Evoluzione storica del sistema bancario italiano

Conoscere, per grandi linee, l’evoluzione storica del sistema bancario italiano è lo strumento indispensabile per comprendere l’operatività di oggi delle banche italiane. Le norme che disciplinano l’attività bancaria rappresentano il risultato di un lungo e articolato processo, che dev’essere necessariamente suddiviso in fasi.

La prima fase era caratterizzata dal prevalere di teorie economiche di tipo liberistico. Le banche svolgevano la loro attività creditizia senza particolari vincoli, in quanto l’attività bancaria non era regolata da norme specifiche. La legislazione si limitava ad alcuni aspetti particolari dell’attività e mancava una disciplina organica del settore. L’assenza di controlli causò una serie di fallimenti bancari, il cui apice si manifestò nel 1921 con il clamoroso dissesto della Banca italiana di Sconto (i depositanti persero parte dei loro risparmi). Lo stato di crisi della Banca era stato causato dallo squilibrio tra la raccolta del risparmio – rimborsabile a vista – e la concessione di finanziamenti a breve, medio e lungo termine, ossia il prevalere di una forma mista dell’attività bancaria, tipica del modello bancario misto tedesco, con la quale le banche fornivano sostegno alle imprese industriali, sia con prestiti a lunga scadenza che con le partecipazioni azionarie nelle società.

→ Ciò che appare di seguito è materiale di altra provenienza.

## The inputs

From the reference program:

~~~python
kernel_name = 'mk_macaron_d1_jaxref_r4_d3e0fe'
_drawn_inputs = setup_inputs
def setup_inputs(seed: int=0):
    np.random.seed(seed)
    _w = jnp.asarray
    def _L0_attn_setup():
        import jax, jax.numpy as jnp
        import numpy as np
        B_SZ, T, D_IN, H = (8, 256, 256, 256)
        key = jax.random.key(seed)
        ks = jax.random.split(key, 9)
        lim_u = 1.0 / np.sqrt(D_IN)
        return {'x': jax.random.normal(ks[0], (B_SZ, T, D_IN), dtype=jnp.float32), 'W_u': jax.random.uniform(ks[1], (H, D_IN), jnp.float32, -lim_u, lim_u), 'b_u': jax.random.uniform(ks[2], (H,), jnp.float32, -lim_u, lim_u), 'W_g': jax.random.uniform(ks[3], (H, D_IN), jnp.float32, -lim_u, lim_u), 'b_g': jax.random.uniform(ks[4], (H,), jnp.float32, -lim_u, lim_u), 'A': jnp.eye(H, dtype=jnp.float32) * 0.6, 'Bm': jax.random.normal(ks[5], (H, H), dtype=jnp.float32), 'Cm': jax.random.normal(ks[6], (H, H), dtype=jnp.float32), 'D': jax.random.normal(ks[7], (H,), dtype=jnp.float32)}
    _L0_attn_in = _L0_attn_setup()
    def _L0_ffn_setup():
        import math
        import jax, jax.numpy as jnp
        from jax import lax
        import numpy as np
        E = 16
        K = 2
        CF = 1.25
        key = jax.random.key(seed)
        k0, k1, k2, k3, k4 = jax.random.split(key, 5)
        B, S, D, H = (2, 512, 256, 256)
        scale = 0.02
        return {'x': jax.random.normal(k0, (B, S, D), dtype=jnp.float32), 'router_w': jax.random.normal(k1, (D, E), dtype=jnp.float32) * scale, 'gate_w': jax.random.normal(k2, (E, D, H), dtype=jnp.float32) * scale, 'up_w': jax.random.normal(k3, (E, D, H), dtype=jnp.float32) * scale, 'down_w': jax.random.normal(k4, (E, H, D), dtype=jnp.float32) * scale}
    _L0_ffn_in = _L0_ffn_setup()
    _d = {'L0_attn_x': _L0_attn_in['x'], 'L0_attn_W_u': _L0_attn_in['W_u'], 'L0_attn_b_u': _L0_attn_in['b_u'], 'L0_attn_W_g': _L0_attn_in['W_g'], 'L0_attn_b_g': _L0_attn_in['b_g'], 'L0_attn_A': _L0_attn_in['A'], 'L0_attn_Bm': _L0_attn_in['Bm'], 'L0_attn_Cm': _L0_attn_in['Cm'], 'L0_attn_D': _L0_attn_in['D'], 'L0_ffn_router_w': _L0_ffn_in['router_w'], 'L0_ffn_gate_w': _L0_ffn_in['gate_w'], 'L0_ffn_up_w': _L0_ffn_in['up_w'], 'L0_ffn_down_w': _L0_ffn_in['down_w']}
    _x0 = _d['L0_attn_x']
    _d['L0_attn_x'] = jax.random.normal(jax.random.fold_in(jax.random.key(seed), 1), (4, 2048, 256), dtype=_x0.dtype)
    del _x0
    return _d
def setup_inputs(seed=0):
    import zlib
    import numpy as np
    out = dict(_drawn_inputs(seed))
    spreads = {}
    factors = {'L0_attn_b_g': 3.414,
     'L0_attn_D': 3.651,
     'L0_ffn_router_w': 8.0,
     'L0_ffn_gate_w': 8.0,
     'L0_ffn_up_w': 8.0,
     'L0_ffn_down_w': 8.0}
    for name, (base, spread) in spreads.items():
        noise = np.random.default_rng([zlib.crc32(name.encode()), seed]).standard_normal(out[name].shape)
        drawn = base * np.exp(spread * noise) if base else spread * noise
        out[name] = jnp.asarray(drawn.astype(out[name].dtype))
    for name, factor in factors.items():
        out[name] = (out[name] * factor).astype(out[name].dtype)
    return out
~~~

Molte industrie, colte impreparate dalla crisi economica di allora, non erano più in grado di rimborsare i finanziamenti ottenuti dalle banche creditrici e crearono i presupposti del dissesto di alcune banche di rilevanza nazionale, quali il Credito Italiano, il Banco di Roma e la Banca Commerciale italiana. La crisi di liquidità di molte banche era causata dalla manca di correlazione tra le operazioni di provvista dei fondi (raccolta del risparmio) e l’impiego dei fondi (finanziamenti alle imprese a medio lungo termine) causarono l’apertura di un dibattito politico sulla necessità di riformare il sistema bancario.

Diversi progetti di legge sfociarono nel 1926 in alcuni decreti poi convertiti in legge. Le nuove norme erano dirette a evitare nuovi dissesti bancari, attraverso un generale ordinamento del settore del credito rivolto a dare stabilità alle banche e, di conseguenza, a proteggere gli interessi dei risparmiatori ormai scottati dai ripetuti fallimenti di banche, che li aveva indotti a conservare a casa i propri risparmi. A partire dal primo luglio del 1926 diventò unico Istituto di emissione della moneta la Banca d’Italia e venne soppressa la facoltà del Banco di Sicilia e del Banco di Napoli di stampare moneta. Fu attribuita alla Banca d’Italia la vigilanza sul sistema bancario e venne istituito l’albo delle banche. Le tre banche d’interesse nazionale – Banca Commerciale italiana, Banco di Roma e Credito Italiano – de facto fallite, vennero acquisite dallo Stato, che così entrò prepotentemente nell’economia in quanto nuovo proprietario delle banche nazionalizzate e indirettamente acquistò la proprietà delle imprese finanziate dalle stesse aziende di credito in crisi.

Nel 1931 nacque l’Imi (Istituto mobiliare italiano) e nel 1933 l’Iri (Istituto per la ricostruzione industriale) al quale furono conferite le partecipazioni nelle banche e nelle imprese. L’Italia diventò un sistema economico misto. Nel 1936 con il Regio decreto legge del 12 marzo – numero 375 – venne realizzata una completa riforma bancaria, strutturando il sistema creditizio in forma rigorosamente gerarchica e istituendo distinte categorie di Aziende di credito specializzate (modello puro o di tipo inglese). La riforma separò nettamente il credito ordinario a breve termine, che poteva essere effettuato dalle banche di credito ordinario, da quello di medio e lungo termine erogato dagli Istituti di credito speciale. In sostanza, le banche dovevano operare correlando la raccolta con l’impiego di fondi. Le banche di credito ordinario finanziavano a breve, in quanto raccoglievano il risparmio con rimborso a vista. Gli Istituti di credito speciale potevano finanziare a lungo termine, in quanto si finanziavano con una raccolta a lungo termine. Il nuovo Testo unico sulla legge bancaria stabilì rigorose limitazioni alle erogazioni di finanziamenti allo stesso gruppo societario e vietò la partecipazione delle banche nelle imprese.

La riforma del 1936 restò in vigore, senza sostanziali variazioni per quasi sessanta anni, fino all’entrata in vigore del nuovo Testo unico del primo settembre 1993 numero 385. Durante tutto il periodo di vigenza del Testo unico sulla Legge bancaria del 1936 i risparmiatori, grazie alla tutela indiretta dello Stato, non subirono perdite dei propri risparmi.